## What to do
Search the data below, and report every line in which "other" occurs.

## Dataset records

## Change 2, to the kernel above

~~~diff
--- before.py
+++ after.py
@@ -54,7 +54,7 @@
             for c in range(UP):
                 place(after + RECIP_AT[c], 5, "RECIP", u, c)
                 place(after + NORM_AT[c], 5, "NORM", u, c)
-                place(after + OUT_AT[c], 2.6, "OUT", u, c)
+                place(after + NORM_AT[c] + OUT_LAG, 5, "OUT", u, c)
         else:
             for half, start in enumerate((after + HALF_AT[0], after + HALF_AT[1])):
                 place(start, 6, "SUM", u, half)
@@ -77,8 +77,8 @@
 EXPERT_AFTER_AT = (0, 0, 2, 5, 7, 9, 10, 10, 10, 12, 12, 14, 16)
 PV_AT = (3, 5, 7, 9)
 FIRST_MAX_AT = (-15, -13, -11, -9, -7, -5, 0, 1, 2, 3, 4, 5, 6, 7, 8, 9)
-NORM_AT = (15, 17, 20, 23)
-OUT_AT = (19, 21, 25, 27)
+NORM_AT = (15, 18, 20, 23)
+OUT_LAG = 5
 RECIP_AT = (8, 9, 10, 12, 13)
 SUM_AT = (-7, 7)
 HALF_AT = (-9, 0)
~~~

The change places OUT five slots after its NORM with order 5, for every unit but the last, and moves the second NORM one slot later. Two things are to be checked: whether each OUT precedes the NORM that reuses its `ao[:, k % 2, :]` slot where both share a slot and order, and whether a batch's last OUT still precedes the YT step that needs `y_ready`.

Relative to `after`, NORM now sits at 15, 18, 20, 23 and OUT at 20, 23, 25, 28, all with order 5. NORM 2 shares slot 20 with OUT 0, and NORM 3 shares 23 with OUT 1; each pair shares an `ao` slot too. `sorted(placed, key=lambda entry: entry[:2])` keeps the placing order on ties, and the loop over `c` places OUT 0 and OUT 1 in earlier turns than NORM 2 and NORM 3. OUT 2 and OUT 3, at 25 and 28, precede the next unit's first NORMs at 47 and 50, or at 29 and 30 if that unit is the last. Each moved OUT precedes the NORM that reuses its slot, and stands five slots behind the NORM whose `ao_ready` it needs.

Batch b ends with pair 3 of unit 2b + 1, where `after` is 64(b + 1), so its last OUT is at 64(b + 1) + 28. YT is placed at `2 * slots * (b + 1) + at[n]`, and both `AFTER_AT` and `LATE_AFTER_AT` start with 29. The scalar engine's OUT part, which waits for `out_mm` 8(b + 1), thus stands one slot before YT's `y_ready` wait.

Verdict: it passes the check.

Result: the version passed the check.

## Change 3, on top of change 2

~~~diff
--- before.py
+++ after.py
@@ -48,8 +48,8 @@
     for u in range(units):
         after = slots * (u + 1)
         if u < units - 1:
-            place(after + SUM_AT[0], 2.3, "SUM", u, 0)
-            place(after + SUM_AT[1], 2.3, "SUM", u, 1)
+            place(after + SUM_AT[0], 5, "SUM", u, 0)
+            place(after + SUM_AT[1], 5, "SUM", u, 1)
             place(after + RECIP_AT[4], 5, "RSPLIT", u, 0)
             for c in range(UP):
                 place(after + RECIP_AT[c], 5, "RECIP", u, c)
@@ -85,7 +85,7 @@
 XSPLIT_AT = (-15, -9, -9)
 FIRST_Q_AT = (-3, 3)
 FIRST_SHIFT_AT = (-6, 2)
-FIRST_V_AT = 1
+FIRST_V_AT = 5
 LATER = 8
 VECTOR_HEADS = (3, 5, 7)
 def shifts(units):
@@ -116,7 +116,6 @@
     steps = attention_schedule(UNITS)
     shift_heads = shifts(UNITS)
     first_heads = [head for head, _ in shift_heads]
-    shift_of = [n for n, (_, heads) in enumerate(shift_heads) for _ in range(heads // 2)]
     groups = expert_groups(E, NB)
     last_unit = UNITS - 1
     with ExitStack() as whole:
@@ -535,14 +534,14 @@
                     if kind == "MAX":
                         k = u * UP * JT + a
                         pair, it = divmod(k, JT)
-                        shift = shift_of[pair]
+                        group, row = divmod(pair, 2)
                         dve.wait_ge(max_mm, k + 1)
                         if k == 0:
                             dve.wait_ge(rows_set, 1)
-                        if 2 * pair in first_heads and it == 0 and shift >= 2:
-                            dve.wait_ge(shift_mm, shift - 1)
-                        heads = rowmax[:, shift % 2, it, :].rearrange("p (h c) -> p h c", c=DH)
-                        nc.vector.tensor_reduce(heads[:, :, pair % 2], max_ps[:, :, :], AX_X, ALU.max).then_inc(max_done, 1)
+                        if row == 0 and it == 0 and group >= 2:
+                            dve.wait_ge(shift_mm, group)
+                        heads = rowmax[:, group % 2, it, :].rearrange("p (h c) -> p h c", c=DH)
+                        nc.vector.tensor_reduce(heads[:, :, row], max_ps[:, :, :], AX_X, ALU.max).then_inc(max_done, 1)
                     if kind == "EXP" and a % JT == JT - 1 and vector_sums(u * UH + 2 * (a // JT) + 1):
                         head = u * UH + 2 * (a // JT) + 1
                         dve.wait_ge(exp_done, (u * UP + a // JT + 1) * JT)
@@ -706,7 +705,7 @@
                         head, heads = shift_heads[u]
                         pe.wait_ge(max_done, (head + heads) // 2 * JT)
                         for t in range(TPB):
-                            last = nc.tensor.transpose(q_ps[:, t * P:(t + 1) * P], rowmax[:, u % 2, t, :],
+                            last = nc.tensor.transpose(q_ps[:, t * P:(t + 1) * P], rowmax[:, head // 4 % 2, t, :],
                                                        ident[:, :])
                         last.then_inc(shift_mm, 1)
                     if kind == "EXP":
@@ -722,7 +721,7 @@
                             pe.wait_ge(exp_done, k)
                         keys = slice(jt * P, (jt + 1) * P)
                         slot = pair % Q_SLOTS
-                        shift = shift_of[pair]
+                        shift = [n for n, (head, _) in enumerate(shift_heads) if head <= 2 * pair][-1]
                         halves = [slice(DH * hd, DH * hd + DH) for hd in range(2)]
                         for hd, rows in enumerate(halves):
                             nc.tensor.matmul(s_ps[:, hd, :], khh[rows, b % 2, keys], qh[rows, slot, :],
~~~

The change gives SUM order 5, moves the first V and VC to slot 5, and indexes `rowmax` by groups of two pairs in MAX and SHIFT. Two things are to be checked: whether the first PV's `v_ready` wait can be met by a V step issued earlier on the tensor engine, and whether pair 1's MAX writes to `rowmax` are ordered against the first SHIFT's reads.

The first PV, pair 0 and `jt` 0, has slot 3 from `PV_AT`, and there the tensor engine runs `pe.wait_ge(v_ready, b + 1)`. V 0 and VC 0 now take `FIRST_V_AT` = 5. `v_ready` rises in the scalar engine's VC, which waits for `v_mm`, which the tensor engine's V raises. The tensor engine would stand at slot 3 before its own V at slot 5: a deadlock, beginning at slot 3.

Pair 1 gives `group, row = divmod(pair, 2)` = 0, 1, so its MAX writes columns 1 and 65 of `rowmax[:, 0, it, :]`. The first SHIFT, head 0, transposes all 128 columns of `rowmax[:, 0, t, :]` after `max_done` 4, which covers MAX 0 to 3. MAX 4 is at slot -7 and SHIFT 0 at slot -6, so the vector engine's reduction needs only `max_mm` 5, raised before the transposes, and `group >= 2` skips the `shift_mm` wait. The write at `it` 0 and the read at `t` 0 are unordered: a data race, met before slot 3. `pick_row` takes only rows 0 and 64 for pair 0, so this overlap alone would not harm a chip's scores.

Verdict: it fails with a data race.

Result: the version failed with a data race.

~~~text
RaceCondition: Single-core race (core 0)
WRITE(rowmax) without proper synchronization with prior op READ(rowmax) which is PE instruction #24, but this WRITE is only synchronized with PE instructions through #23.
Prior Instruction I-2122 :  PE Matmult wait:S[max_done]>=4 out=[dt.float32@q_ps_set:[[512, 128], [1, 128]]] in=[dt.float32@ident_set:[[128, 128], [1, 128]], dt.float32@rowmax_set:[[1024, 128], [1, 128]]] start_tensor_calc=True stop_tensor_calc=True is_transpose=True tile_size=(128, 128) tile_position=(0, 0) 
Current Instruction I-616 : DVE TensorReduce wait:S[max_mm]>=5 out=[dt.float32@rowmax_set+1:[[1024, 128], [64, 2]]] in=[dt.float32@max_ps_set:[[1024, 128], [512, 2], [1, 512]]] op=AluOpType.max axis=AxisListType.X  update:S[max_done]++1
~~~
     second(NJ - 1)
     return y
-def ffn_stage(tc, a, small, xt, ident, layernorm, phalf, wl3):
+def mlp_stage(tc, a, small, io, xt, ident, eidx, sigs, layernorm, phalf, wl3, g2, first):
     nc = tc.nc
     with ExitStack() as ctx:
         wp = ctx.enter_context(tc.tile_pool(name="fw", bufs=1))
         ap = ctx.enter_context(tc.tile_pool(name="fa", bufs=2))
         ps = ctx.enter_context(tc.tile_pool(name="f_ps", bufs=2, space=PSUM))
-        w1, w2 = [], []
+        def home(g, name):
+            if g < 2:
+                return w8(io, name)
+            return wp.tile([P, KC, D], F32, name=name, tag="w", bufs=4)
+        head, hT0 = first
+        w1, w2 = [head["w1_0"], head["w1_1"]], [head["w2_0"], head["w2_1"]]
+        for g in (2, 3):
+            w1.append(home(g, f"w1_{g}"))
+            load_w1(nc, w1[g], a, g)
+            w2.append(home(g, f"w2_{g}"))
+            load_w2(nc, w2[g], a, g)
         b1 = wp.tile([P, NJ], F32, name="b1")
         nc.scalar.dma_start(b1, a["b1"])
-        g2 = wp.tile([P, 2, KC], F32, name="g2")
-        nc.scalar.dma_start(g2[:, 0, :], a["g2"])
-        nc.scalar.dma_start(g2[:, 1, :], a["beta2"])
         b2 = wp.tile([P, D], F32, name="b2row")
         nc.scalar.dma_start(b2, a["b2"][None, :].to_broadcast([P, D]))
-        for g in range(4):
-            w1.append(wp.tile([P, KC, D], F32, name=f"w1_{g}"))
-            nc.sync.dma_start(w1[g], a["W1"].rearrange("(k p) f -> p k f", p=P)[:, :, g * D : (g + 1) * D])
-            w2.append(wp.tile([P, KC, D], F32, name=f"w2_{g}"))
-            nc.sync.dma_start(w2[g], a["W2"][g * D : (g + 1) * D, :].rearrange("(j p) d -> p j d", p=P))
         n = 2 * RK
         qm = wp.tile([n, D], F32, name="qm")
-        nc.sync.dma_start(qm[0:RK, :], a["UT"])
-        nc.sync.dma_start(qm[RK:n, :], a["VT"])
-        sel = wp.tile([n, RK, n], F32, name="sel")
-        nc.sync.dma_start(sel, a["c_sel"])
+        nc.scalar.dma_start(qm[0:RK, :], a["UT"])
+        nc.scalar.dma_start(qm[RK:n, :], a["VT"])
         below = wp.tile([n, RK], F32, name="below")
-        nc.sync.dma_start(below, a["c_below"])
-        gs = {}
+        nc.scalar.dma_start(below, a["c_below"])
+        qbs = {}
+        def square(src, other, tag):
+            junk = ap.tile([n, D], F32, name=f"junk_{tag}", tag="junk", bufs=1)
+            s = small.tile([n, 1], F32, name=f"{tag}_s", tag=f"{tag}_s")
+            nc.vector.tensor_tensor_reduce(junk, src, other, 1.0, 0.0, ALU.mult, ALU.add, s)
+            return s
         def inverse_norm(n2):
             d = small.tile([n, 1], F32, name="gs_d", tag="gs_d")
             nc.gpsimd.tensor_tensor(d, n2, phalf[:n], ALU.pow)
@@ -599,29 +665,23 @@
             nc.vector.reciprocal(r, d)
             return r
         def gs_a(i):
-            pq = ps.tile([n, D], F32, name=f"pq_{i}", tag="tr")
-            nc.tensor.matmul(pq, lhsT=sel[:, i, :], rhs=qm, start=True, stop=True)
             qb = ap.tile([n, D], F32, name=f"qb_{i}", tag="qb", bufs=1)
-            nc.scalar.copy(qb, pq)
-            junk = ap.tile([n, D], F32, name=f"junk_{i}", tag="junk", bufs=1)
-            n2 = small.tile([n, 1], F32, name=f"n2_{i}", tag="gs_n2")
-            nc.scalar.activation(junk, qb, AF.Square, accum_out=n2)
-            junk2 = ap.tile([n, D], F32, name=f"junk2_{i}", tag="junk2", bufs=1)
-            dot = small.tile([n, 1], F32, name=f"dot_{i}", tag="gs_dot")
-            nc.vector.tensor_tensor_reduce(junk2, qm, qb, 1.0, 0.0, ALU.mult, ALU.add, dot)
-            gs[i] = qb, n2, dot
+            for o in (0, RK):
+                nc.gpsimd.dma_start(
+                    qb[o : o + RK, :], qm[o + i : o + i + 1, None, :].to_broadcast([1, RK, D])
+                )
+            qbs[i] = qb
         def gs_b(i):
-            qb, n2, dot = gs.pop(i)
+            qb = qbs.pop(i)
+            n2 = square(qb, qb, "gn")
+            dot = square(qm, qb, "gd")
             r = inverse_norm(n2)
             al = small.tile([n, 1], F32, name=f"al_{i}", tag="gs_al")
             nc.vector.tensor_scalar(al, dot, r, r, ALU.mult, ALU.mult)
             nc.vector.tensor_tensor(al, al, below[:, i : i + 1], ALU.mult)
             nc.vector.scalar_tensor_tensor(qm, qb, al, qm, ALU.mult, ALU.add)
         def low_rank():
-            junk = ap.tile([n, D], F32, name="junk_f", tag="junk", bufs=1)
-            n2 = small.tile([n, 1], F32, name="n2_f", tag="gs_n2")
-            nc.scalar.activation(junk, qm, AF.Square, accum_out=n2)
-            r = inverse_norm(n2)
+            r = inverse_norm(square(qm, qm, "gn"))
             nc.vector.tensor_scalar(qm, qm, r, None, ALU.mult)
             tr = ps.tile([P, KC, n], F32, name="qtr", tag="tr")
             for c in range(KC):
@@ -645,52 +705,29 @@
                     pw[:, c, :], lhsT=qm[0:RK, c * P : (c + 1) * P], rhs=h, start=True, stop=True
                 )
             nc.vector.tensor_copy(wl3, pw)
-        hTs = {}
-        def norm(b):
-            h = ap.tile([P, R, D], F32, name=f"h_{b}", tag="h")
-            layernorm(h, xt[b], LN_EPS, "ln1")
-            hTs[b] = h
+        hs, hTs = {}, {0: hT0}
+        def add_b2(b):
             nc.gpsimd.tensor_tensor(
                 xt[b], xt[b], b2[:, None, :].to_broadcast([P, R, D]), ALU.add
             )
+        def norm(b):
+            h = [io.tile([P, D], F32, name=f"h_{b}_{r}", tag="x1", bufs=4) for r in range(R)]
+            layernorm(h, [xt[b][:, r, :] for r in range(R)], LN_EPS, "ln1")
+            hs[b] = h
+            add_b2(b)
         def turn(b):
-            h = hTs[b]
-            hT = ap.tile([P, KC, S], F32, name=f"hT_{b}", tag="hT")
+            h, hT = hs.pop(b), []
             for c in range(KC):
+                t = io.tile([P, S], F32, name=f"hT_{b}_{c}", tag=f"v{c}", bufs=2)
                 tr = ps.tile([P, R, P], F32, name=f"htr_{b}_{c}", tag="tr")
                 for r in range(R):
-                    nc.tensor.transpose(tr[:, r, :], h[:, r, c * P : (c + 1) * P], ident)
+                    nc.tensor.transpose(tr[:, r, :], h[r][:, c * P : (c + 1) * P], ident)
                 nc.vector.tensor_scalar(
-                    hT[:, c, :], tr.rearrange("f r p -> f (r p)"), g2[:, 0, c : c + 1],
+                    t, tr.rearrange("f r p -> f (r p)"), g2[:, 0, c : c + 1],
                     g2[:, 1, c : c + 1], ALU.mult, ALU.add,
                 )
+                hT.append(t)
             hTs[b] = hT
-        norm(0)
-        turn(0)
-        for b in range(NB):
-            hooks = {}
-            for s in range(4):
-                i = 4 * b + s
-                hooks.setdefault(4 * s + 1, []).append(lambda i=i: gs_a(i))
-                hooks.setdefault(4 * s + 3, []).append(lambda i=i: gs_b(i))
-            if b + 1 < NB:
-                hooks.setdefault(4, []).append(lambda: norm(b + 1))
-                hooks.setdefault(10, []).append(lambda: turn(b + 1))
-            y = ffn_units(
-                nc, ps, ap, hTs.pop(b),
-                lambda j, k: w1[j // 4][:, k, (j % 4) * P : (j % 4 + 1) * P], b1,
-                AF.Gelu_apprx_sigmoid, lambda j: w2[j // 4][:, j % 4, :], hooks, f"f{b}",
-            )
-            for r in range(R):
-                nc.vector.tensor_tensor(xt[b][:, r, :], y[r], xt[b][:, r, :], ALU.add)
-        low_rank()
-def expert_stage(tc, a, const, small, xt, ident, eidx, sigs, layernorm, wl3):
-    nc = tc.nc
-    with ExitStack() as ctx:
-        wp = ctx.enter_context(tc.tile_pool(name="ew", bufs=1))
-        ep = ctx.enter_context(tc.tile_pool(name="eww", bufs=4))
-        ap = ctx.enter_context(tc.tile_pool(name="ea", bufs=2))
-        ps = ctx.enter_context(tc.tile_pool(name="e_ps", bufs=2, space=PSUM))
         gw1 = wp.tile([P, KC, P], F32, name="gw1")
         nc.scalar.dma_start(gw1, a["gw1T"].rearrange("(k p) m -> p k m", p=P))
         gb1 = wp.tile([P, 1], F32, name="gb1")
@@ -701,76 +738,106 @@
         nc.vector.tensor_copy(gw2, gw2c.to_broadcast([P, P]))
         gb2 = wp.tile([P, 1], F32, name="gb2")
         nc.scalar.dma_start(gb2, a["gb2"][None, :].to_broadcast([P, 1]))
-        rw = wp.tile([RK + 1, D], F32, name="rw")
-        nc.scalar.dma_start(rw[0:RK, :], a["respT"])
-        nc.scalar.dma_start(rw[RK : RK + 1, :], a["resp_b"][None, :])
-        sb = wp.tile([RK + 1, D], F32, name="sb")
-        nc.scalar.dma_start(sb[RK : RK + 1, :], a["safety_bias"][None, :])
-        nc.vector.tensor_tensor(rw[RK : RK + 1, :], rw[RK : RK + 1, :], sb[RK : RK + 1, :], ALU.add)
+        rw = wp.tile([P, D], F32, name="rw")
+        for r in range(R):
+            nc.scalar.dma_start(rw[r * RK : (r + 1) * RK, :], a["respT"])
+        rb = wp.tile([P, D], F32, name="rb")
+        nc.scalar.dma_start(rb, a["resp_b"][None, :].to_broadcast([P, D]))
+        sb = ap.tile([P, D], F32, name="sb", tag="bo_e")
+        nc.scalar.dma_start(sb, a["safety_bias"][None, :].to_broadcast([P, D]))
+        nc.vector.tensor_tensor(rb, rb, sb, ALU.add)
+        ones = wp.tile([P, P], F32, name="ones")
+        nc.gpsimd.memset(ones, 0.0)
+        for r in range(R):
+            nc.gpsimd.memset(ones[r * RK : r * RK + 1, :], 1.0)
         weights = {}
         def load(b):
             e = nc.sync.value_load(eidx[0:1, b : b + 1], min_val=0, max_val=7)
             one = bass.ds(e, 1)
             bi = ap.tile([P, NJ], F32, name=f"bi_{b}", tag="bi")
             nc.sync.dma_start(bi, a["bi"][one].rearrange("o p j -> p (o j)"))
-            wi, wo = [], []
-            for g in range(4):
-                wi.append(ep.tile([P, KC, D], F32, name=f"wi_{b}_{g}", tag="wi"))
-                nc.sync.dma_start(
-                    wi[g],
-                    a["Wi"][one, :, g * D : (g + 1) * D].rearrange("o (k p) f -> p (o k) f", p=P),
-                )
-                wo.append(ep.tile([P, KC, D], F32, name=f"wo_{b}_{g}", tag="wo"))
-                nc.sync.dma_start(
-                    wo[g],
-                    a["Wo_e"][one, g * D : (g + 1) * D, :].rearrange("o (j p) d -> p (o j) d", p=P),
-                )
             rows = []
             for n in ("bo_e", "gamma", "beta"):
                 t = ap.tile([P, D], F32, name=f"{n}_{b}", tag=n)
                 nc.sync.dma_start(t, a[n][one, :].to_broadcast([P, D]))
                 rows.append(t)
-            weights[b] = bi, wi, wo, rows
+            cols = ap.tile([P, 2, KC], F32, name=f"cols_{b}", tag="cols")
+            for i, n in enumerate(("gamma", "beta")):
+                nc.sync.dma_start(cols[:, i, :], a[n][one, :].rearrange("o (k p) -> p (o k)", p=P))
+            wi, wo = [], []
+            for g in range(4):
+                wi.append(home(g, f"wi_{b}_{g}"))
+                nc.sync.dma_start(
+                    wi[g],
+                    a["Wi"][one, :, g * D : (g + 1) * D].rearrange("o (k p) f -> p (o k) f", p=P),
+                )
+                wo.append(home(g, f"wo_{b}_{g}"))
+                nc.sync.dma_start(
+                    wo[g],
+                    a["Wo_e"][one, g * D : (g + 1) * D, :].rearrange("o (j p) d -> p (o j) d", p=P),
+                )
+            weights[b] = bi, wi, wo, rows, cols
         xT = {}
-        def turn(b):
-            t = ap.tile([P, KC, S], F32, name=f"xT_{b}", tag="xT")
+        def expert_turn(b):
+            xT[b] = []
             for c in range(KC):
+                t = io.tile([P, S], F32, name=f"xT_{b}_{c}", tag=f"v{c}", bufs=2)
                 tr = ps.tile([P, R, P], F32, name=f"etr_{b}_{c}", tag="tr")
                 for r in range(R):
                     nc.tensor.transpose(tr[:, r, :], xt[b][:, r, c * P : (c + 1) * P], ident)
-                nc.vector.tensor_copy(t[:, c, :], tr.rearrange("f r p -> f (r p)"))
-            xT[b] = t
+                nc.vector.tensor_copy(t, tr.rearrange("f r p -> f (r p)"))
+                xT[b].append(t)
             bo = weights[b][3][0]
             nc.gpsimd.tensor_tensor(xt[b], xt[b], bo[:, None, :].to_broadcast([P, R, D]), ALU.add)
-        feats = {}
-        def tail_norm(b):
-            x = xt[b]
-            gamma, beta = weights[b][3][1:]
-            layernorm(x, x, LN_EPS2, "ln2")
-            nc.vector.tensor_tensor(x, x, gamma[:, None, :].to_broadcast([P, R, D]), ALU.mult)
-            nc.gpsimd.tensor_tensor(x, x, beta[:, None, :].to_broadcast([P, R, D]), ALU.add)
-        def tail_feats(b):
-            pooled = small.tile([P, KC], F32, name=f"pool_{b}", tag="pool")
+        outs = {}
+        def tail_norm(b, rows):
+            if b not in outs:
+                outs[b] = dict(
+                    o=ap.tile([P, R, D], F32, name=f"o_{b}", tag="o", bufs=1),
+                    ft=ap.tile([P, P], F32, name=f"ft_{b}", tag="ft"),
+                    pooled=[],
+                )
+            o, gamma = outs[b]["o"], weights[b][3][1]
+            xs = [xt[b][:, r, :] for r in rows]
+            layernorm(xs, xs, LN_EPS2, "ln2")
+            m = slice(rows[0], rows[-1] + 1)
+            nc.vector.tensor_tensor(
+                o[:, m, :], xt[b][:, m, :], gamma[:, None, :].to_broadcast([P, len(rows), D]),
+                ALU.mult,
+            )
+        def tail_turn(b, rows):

## Reply to the exercise
+        def square(src, other, tag):
+            nc.vector.tensor_tensor_reduce(junk, src, other, 1.0, 0.0, ALU.mult, ALU.add, s)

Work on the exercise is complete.